Team McIlroy hadn’t been doing much celebrating recently. Slump is a relative term—but when you’ve accomplished as much McIlroy has, you don’t get the benefit of struggling in anonymity. Rory came into this week with three top-10s in his nine starts this calendar year—but he’d missed his last three cuts, including at the Players and the Masters, and so all of a sudden we labelled him with the S-word.
To be fair, he didn’t exactly exude confidence coming into this week. McIlroy said Saturday that his goal coming was simply to be in Charlotte on Saturday—which looked dicey. Twice. The first signs of doubt came on Wednesday when his neck suddenly locked up during a practice session. If he had a morning tee time on Thursday, he probably wouldn’t have been able to go. But he didn’t have a morning time, and treatment and that magical athletic tape proved the elixir.
McIlroy’s first-round one-over 72 seemed to follow the same script we saw at Sawgrass and Augusta: loose misses with the driver and uninspired iron play. He ranked 120th in strokes gained/tee-to-green in that opening round, looking much more like a work-in-progress than a winner-in-waiting.
But the great ones can flip the switch with little warning, and McIlroy revived himself with a 66 on Friday despite a meh putting round. He vowed to commit to a cut with the driver—banishing the sweeping draw that made an all-time great to the bench—and he led the field in strokes gained/approach. Should he stumble upon a hot putter … well, stranger things have happened.

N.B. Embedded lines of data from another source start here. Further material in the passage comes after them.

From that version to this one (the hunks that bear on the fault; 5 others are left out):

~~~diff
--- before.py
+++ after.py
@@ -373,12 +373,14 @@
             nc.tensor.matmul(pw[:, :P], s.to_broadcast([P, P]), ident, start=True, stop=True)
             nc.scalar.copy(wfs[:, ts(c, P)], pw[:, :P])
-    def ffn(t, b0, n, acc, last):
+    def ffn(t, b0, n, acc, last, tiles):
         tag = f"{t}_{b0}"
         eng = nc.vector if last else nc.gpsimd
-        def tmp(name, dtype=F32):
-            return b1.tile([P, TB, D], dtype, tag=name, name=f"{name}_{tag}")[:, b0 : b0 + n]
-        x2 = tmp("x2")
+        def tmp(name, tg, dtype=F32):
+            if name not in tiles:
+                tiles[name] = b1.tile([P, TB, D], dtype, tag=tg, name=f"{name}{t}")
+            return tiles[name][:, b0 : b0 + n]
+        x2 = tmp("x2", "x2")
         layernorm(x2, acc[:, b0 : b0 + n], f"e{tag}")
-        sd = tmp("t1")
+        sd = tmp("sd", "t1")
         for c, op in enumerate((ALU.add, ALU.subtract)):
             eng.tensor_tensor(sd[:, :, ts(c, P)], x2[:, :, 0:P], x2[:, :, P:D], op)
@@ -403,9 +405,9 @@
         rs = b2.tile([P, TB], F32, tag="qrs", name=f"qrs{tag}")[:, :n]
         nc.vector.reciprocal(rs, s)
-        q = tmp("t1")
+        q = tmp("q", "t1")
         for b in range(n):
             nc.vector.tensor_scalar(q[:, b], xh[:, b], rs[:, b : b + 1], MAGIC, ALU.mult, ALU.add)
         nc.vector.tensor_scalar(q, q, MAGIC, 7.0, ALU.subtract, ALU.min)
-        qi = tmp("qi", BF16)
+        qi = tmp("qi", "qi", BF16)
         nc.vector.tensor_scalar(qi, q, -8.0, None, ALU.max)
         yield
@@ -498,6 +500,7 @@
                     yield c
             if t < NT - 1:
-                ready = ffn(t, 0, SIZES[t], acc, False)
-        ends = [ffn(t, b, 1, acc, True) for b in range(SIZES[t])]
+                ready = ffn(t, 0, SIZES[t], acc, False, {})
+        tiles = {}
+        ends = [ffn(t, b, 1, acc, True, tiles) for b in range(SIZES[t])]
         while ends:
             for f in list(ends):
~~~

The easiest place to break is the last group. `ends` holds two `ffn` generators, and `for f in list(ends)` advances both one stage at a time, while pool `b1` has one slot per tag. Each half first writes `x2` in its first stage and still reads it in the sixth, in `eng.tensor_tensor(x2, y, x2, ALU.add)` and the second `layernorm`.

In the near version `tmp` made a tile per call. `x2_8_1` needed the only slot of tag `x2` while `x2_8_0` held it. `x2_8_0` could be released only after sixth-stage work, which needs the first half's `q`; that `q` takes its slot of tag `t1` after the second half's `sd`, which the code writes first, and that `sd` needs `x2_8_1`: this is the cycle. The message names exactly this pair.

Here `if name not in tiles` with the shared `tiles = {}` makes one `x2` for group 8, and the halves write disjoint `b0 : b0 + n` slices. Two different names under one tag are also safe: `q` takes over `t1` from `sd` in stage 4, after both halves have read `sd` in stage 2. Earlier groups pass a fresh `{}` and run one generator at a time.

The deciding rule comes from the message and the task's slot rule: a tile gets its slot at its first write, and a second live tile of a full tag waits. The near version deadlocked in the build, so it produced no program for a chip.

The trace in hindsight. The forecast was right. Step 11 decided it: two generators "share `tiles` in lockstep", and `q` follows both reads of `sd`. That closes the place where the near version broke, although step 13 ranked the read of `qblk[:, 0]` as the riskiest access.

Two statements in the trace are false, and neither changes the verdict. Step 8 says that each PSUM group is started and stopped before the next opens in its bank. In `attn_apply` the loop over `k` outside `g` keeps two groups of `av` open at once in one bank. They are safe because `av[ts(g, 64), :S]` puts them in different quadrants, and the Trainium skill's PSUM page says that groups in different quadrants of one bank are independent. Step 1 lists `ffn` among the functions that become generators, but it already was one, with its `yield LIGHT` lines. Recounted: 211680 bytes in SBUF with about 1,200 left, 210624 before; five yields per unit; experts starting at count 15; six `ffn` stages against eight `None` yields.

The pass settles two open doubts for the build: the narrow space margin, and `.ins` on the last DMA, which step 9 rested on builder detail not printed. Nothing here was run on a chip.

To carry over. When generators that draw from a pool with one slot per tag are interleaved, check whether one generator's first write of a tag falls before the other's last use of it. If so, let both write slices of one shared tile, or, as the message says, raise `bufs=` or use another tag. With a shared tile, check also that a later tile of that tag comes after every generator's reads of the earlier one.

Narrator: he stumbled upon a hot putter.
Don’t you love when things work out? McIlroy holed 107 feet of putts for a Friday 68 that got him into the final group. On Sunday, he made a 24-footer for birdie on 7 to take the lead, then massive par-savers on 11 and 13 to keep it. Playing partner Keith Mitchell hung tough, admirably so, before a clunky short-game display doomed his chances.
McIlroy got up and down for a final birdie at the par-5 15th then trusted the fade on the 16th tee, unleashing a 357-yard bomb that set up a comfortable par. He summoned the shot of the day on the ultra-dangerous par-3 17th, turning a baby-draw 7-iron into a left-to-right wind. That one caught Mitchell’s eye.

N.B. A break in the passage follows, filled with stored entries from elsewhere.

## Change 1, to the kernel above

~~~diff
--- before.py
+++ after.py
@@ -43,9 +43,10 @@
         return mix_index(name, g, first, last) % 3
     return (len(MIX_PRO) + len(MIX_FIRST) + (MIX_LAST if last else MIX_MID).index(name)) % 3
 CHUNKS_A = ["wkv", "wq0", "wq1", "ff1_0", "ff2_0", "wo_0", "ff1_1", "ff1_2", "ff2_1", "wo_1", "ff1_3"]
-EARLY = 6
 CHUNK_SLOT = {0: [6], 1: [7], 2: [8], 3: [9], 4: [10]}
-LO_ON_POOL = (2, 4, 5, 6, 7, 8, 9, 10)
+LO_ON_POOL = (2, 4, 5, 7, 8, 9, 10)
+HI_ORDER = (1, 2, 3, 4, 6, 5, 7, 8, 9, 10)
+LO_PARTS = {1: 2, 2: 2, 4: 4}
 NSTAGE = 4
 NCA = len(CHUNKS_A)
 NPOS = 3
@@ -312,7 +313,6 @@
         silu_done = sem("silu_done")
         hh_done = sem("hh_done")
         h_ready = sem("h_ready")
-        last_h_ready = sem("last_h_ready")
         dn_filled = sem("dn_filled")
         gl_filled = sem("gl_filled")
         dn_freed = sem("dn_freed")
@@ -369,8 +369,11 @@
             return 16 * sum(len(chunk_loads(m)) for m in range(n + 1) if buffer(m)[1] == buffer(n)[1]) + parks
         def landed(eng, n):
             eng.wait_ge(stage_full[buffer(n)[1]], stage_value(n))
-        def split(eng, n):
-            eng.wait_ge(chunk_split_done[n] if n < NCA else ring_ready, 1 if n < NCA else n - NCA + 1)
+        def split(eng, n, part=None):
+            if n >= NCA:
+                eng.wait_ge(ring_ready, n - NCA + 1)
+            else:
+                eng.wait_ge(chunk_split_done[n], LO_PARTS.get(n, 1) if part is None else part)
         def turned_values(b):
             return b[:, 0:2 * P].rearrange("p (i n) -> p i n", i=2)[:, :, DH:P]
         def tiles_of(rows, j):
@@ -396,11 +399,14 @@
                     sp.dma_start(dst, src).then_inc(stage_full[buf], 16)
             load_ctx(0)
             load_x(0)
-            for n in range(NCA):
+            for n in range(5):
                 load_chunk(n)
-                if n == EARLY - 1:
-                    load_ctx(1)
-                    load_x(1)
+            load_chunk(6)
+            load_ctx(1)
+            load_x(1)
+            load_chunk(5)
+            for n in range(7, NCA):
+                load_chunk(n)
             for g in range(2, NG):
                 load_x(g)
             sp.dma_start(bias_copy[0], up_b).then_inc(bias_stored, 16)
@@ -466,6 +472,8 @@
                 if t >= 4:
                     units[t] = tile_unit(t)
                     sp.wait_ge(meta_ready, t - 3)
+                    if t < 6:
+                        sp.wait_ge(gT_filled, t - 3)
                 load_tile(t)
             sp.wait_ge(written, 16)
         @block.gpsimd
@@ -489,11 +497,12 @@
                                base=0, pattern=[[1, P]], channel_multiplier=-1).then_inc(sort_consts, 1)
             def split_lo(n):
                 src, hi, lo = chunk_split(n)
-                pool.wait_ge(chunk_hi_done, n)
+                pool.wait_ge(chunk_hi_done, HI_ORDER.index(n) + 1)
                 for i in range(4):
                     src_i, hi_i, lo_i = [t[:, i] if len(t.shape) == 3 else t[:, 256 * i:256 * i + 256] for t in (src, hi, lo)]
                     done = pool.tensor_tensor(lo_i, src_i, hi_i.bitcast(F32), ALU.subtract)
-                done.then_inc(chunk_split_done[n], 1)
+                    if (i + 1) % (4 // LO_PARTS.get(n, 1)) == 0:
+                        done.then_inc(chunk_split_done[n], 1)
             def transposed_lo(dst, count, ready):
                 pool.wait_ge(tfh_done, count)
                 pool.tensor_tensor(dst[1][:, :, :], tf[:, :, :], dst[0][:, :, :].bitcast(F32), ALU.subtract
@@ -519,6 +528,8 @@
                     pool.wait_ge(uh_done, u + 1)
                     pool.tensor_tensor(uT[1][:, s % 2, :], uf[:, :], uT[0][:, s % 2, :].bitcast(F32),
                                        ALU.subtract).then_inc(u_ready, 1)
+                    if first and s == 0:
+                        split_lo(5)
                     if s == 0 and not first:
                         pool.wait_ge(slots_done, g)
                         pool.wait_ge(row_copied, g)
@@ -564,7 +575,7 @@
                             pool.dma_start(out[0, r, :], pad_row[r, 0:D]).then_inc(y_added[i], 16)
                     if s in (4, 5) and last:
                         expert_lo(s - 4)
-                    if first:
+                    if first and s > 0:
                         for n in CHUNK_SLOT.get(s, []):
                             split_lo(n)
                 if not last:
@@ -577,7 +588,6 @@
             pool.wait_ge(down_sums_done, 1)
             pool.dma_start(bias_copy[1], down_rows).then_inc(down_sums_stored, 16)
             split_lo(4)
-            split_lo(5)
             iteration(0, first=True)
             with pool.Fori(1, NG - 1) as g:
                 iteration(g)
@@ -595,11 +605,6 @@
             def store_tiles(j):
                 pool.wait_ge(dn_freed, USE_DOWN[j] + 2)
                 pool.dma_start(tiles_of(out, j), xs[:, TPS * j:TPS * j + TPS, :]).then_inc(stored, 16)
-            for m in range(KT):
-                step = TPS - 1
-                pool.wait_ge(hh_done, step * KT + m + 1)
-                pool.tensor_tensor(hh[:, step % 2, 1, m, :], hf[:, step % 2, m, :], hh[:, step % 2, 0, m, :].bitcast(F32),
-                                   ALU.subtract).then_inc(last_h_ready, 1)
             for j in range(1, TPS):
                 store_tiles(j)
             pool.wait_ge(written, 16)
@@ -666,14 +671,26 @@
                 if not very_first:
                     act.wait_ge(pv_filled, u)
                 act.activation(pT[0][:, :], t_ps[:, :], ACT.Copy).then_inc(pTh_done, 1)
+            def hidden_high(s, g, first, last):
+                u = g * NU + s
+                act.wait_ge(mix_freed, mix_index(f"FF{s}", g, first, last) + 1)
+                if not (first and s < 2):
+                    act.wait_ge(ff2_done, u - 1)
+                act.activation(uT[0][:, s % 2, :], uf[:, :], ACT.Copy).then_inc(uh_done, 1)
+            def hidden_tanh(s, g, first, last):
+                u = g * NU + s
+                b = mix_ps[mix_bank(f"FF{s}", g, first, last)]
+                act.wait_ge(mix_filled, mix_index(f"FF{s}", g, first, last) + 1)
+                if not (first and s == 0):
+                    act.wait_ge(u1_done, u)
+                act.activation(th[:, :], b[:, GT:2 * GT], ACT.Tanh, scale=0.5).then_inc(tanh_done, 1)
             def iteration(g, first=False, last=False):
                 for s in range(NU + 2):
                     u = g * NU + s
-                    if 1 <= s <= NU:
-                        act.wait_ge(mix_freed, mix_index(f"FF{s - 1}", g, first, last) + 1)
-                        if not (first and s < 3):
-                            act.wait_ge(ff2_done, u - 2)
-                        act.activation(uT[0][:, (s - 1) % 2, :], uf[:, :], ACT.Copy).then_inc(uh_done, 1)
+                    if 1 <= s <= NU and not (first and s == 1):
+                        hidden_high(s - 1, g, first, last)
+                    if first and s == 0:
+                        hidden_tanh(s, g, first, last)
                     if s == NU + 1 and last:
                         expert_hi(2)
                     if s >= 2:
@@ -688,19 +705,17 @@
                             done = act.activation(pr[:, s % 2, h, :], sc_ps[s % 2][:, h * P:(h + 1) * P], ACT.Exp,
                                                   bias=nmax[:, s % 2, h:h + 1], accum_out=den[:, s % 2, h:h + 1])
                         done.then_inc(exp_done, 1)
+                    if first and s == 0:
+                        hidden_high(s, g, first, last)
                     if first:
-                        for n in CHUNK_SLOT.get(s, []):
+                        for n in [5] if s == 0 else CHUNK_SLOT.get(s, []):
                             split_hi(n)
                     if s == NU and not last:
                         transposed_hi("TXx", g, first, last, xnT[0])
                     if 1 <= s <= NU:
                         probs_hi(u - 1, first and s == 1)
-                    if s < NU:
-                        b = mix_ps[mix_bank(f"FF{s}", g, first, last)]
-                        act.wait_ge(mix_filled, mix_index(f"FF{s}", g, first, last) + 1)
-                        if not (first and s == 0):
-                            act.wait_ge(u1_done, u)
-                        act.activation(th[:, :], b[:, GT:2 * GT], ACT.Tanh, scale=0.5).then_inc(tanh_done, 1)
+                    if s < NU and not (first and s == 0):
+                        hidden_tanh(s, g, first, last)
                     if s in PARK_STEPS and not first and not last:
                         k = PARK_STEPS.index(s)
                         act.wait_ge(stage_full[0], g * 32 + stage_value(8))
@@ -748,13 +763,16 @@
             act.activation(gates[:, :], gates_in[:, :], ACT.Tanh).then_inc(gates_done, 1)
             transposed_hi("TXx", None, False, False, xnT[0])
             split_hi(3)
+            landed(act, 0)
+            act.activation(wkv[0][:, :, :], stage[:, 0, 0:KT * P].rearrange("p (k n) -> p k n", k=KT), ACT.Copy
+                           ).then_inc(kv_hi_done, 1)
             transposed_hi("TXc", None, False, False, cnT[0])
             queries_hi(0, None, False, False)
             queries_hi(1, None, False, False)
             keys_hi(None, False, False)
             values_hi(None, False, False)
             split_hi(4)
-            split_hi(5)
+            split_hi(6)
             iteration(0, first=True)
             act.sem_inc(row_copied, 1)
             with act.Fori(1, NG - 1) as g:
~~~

“He flushed it right where he was looking,” said Mitchell, who finished in a tie for third at eight under. “And that was pretty important. I thought that was the one that might seal the deal, and it looks like it was the one that sealed the deal.”

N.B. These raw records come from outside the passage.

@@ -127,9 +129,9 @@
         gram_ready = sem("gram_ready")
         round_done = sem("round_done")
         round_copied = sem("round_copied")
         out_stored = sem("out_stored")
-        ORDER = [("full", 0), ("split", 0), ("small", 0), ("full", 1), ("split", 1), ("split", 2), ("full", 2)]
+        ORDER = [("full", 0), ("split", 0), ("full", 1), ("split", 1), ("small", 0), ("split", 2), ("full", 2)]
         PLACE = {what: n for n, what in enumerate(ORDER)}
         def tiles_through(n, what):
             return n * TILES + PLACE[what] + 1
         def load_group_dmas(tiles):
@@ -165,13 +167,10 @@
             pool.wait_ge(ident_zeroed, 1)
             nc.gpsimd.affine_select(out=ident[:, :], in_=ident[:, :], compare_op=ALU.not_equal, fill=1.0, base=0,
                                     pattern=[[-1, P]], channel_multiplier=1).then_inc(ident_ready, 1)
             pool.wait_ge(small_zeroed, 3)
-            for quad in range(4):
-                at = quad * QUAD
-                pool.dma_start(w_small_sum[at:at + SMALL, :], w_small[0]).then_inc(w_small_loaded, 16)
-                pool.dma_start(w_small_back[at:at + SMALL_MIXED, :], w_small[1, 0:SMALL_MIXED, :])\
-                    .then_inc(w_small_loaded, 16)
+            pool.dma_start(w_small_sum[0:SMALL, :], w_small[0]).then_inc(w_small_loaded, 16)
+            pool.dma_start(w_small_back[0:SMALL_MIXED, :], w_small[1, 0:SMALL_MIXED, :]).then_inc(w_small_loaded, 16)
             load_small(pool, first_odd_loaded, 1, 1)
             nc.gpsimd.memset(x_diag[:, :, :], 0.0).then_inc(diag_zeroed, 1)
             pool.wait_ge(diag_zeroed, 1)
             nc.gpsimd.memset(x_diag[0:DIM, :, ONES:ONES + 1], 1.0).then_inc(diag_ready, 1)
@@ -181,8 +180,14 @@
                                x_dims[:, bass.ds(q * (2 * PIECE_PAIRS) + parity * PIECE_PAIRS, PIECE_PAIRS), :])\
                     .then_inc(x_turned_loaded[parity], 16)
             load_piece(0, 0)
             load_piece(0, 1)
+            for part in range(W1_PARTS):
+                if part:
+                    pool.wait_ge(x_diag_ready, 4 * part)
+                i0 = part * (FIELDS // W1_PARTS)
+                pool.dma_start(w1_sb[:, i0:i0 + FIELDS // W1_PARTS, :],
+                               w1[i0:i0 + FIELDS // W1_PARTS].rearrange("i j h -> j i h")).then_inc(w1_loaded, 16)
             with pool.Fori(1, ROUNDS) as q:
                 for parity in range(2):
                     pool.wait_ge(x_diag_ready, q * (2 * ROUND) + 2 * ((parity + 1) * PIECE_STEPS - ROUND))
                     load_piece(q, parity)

By the time the final twosome trudged up the hill to the 18th tee, it would be McIlroy, or it would be Ancer, who had polished off a 66 a half-hour earlier. Then came the left miss, and you know what happened just left of that stream.
Still, McIlroy needed to two-putt from 43 feet, far from a sure-thing given the atmosphere surrounding the 18th green—and the amount of time it had been since win No. 18.
“I think when you haven’t been in contention for a while, it never feels normal,” McIlroy said. “I certainly felt it there on the back nine. There were some tee shots and some shots I just had to stand up and really commit to what I was doing. That’s sort of been my mantra, is try to just hit good golf shots until I run out of holes, and that’s basically what I tried to do the entire day. Just take good shot after good shot until you get to the end. But it felt —I’m certainly glad that the crowds were back and I’m glad that I was able to get the job done in an atmosphere like that today.”
And so Rory McIlroy is back, and the next time we see him, in less than two weeks, will be the PGA Championship at Kiawah—where, nine years ago, he won the PGA Championship by eight.
“It’s certainly great timing,” he said. “This is obviously a huge confidence boost going in there knowing that my game is closer than it has been. I’ll be able to poke holes in everything that I did today. It’s certainly far from perfect, but this one is validation that I’m on the right track.”
Did you say something about a slump?